柴伐北继续道:“没想到买铺子的时候遇到一个人,也是要买铺子的。我不认识他,他却认识娘,说自己是时家村的,是我大爷,也姓柴,叫柴文柱。”
众人还是头一次听真武侯家的这段秘辛,纷纷竖着耳朵听得仔细。
只听柴伐北接着道:“我娘也认出了他,还问他怎么没死。”顿了顿,对着正贞帝道:“儿臣听我娘说,小时候我们村子发了时疫,全村的人都死光了。就是我娘和我当时没在村子里,这才躲过一劫。我娘带着我回家,听说村子让封了,就偷偷地回去,我爷爷奶奶都没能救了,但是我叔父还有一口气,我娘就把他抱出来。我叔父命大,得的不是时疫,吃了药就好了。”
正贞帝点头:“你叔父在折子上说过,只是没有你说的这么详细。”
柴伐北:“嗯,就是那样。反正很多人都觉得,我们村子里的人都死光了,我娘就以为我那个大爷也死了。谁知道那个大爷说,他在大山里头打猎来着,就没事儿。哎呀,反正就是他还好好的,见了我之后还能叫出我的名字来,见我叔父还活着,把他还吓了一跳。
“然后他就跟我们说,我爹还活着,在京城做了大官。我们听了十分高兴,就想到京城来找爹。可是他说,我爹已经又娶了一个,还生了儿子,那儿子都老大了。我娘算了算日子,就说我爹不好。我那时候又为有了爹高兴,又为娘不值而难过,也不知道该怎么办才好。我大爷说要给我爹写信告诉他我们还活着的事情,我就一直盼啊盼啊,盼着有一天我爹骑着高头大马来接我们,说我大爷弄错了,他没娶妻,也没有儿子。

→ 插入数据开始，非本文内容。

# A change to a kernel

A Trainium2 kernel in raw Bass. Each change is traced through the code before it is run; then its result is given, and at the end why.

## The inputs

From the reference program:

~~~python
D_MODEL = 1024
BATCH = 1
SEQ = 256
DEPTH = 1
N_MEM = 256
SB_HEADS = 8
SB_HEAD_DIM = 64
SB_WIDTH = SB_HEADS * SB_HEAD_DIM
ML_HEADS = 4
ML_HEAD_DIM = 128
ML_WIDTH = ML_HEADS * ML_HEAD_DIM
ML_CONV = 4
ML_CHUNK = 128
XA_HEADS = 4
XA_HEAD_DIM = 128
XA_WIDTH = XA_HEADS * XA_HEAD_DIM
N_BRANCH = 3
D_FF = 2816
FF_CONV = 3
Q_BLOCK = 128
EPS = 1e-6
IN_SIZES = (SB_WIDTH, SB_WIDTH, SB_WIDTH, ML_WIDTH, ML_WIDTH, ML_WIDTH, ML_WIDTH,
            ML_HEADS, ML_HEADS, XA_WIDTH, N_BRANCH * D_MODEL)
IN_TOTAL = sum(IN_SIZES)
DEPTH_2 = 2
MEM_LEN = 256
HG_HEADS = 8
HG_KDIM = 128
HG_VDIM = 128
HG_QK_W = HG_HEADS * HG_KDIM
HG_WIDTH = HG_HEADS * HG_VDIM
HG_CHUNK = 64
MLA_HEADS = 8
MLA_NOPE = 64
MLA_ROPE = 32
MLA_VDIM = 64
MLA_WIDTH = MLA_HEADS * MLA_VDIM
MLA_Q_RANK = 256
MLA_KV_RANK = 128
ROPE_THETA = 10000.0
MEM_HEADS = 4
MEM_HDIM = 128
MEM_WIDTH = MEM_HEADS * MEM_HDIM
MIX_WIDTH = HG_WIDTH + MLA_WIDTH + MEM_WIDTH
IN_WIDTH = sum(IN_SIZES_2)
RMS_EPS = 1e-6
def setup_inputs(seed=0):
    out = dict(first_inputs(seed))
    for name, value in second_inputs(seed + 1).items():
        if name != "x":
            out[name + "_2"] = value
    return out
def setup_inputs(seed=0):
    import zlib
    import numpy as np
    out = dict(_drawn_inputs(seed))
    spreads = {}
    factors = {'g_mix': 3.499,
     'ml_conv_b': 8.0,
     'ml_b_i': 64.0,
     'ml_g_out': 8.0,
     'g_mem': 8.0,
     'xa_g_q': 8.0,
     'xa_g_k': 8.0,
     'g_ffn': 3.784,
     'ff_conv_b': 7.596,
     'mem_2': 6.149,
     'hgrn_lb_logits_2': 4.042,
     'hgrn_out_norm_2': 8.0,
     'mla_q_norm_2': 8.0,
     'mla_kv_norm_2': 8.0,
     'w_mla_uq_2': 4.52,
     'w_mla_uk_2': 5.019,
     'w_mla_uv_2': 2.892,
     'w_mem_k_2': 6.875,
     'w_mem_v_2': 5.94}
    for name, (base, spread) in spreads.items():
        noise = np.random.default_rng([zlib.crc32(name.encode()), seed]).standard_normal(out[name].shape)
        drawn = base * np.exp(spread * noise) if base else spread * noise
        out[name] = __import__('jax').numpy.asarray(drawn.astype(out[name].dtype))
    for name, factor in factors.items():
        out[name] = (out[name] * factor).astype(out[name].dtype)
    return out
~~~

“可是我们始终没等到他来,到了快过年的时候,我大爷,还有朱掌柜,哦,就是我爹在晋中有一家谷丰粮店,那个店里的掌柜,他们俩一起突然死了。叔父就说,这里头一定有事,咱们要小心。
“我们俩那时候在府学读书,到了正贞七年二月里开了学之后不久,府学里头的杂役送来饭菜,说是家里送来的。我娘从来不派人送吃的给我们,怕路上凉了,吃了肚子疼。我们俩就觉得不对,装作失手打翻了饭菜,给杂役养的狗吃了。那狗吃了没一会儿,就死了。我们万般庆幸,原来那饭菜里真的有毒。”
在座重臣齐齐倒吸一口凉气,有人还拿谴责的目光朝着柴文远看去。
“我和叔父也不敢跟娘说,怕她担心,又怕她也让人家害,就嘱咐了家里的下人好好看着。府学离家也不远,我们就从此回家吃午饭。如此过了好像有一个月,什么事儿也没有,我们就以为没事儿了。三月三的时候,就出门去看花。晋中城外头有一个暖坡谷,比别的地方暖和一些,谷里头有好多山杏花,就是路有些难走。我那时候正练飞镖玩儿,想着找个人少的地方扔一扔,就说去那里,娘就让家里的下人套了车,我们一家子去了暖坡谷。
“谁知道家里那个小丫鬟晕车,好不容易熬到谷外头,一看她难受得厉害,娘就让她哥陪着她在后头慢慢地走,她自己赶车,拉着我们进了谷。谷外头有几辆车,有人冲着我们喊里头路不好走,车进不去,得走路进去。娘怕我们累着,就说遇到路不好走的时候再下车也不迟,就赶车进去了。”
柴伐北说得极为仔细,众人听了,仿佛那一幕幕正在眼前上演一般,只听那少年继续说。
“谁知道往前走了好长一条路,也没看到路被堵,我和叔父就觉得不对劲,再想想那人的口音,倒像是外地人一般,心里就起了疑。再往里走,突然就听到一阵破风之声,一根利箭冲着马就去了。幸亏娘赶了多年的马车,那老马也有些本事,使劲往前一窜躲过了,那箭就扎在了车上。我娘还以为遇到了山贼,让我们抓好了,调转车头往外走。那路不太宽,费了些功夫,就又有好几支箭射下来,有的掉在地上,有的扎在车上。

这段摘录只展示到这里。